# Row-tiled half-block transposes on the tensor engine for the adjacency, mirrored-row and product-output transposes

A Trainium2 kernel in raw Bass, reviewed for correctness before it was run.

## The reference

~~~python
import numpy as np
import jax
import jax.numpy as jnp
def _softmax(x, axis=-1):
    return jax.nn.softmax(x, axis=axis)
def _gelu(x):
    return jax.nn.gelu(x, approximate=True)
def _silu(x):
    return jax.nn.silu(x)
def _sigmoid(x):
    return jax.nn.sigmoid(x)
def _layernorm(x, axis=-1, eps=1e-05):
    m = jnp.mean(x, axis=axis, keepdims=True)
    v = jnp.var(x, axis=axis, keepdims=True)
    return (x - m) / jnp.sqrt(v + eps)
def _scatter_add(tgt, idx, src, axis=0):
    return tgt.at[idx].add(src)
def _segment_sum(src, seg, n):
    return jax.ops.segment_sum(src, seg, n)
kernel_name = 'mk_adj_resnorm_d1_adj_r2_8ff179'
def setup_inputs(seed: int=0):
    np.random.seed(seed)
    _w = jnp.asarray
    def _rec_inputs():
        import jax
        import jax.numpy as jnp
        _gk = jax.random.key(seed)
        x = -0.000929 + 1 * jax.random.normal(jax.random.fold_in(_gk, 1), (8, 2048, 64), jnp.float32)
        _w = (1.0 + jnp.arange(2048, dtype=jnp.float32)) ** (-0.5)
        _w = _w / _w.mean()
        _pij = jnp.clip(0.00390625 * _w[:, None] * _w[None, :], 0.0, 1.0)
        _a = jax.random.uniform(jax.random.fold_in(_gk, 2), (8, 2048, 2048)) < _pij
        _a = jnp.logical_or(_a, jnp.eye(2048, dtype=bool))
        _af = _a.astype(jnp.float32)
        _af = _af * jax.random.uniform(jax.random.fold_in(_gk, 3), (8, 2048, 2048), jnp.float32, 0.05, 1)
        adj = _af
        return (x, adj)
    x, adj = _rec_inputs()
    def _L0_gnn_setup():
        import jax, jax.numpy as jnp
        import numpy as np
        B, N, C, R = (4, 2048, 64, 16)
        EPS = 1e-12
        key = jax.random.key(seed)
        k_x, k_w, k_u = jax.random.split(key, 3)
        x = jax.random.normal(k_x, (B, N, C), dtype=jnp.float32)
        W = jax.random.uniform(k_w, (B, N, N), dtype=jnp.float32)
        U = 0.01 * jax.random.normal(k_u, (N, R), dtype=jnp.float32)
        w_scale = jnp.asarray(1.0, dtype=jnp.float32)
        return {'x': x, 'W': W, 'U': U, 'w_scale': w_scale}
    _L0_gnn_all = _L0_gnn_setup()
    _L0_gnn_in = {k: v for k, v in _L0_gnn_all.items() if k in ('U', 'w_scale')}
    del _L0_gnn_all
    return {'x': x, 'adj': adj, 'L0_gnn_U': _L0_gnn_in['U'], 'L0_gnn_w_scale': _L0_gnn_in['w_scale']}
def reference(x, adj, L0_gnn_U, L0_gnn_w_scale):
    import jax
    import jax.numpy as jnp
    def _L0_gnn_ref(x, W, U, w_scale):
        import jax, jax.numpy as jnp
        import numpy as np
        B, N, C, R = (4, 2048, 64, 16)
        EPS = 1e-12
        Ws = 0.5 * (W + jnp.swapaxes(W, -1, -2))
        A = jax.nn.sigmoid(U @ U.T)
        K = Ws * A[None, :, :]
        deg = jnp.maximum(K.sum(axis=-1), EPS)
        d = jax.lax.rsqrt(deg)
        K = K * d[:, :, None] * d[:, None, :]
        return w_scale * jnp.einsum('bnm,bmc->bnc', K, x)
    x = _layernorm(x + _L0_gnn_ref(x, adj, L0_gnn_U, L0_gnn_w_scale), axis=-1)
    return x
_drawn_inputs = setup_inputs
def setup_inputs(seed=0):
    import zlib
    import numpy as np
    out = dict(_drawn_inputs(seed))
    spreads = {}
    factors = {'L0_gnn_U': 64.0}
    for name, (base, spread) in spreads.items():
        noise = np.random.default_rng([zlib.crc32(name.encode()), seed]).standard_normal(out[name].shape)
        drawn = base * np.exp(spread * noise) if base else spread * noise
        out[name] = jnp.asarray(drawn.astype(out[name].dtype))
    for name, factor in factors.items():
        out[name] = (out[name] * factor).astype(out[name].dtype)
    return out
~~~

■ ■ ■ ■ ■ ■ ■

● EXERCISE AIM:
Exact reproduction of every entry is needed.

● COMPLETED TASK:
# Row-tiled half-block transposes on the tensor engine for the adjacency, mirrored-row and product-output transposes

A Trainium2 kernel in raw Bass, reviewed for correctness before it was run.

## The reference

~~~python
import numpy as np
import jax
import jax.numpy as jnp
def _softmax(x, axis=-1):
    return jax.nn.softmax(x, axis=axis)
def _gelu(x):
    return jax.nn.gelu(x, approximate=True)
def _silu(x):
    return jax.nn.silu(x)
def _sigmoid(x):
    return jax.nn.sigmoid(x)
def _layernorm(x, axis=-1, eps=1e-05):
    m = jnp.mean(x, axis=axis, keepdims=True)
    v = jnp.var(x, axis=axis, keepdims=True)
    return (x - m) / jnp.sqrt(v + eps)
def _scatter_add(tgt, idx, src, axis=0):
    return tgt.at[idx].add(src)
def _segment_sum(src, seg, n):
    return jax.ops.segment_sum(src, seg, n)
kernel_name = 'mk_adj_resnorm_d1_adj_r2_8ff179'
def setup_inputs(seed: int=0):
    np.random.seed(seed)
    _w = jnp.asarray
    def _rec_inputs():
        import jax
        import jax.numpy as jnp
        _gk = jax.random.key(seed)
        x = -0.000929 + 1 * jax.random.normal(jax.random.fold_in(_gk, 1), (8, 2048, 64), jnp.float32)
        _w = (1.0 + jnp.arange(2048, dtype=jnp.float32)) ** (-0.5)
        _w = _w / _w.mean()
        _pij = jnp.clip(0.00390625 * _w[:, None] * _w[None, :], 0.0, 1.0)
        _a = jax.random.uniform(jax.random.fold_in(_gk, 2), (8, 2048, 2048)) < _pij
        _a = jnp.logical_or(_a, jnp.eye(2048, dtype=bool))
        _af = _a.astype(jnp.float32)
        _af = _af * jax.random.uniform(jax.random.fold_in(_gk, 3), (8, 2048, 2048), jnp.float32, 0.05, 1)
        adj = _af
        return (x, adj)
    x, adj = _rec_inputs()
    def _L0_gnn_setup():
        import jax, jax.numpy as jnp
        import numpy as np
        B, N, C, R = (4, 2048, 64, 16)
        EPS = 1e-12
        key = jax.random.key(seed)
        k_x, k_w, k_u = jax.random.split(key, 3)
        x = jax.random.normal(k_x, (B, N, C), dtype=jnp.float32)
        W = jax.random.uniform(k_w, (B, N, N), dtype=jnp.float32)
        U = 0.01 * jax.random.normal(k_u, (N, R), dtype=jnp.float32)
        w_scale = jnp.asarray(1.0, dtype=jnp.float32)
        return {'x': x, 'W': W, 'U': U, 'w_scale': w_scale}
    _L0_gnn_all = _L0_gnn_setup()
    _L0_gnn_in = {k: v for k, v in _L0_gnn_all.items() if k in ('U', 'w_scale')}
    del _L0_gnn_all
    return {'x': x, 'adj': adj, 'L0_gnn_U': _L0_gnn_in['U'], 'L0_gnn_w_scale': _L0_gnn_in['w_scale']}
def reference(x, adj, L0_gnn_U, L0_gnn_w_scale):
    import jax
    import jax.numpy as jnp
    def _L0_gnn_ref(x, W, U, w_scale):
        import jax, jax.numpy as jnp
        import numpy as np
        B, N, C, R = (4, 2048, 64, 16)
        EPS = 1e-12
        Ws = 0.5 * (W + jnp.swapaxes(W, -1, -2))
        A = jax.nn.sigmoid(U @ U.T)
        K = Ws * A[None, :, :]
        deg = jnp.maximum(K.sum(axis=-1), EPS)
        d = jax.lax.rsqrt(deg)
        K = K * d[:, :, None] * d[:, None, :]
        return w_scale * jnp.einsum('bnm,bmc->bnc', K, x)
    x = _layernorm(x + _L0_gnn_ref(x, adj, L0_gnn_U, L0_gnn_w_scale), axis=-1)
    return x
_drawn_inputs = setup_inputs
def setup_inputs(seed=0):
    import zlib
    import numpy as np
    out = dict(_drawn_inputs(seed))
    spreads = {}
    factors = {'L0_gnn_U': 64.0}
    for name, (base, spread) in spreads.items():
        noise = np.random.default_rng([zlib.crc32(name.encode()), seed]).standard_normal(out[name].shape)
        drawn = base * np.exp(spread * noise) if base else spread * noise
        out[name] = jnp.asarray(drawn.astype(out[name].dtype))
    for name, factor in factors.items():
        out[name] = (out[name] * factor).astype(out[name].dtype)
    return out
~~~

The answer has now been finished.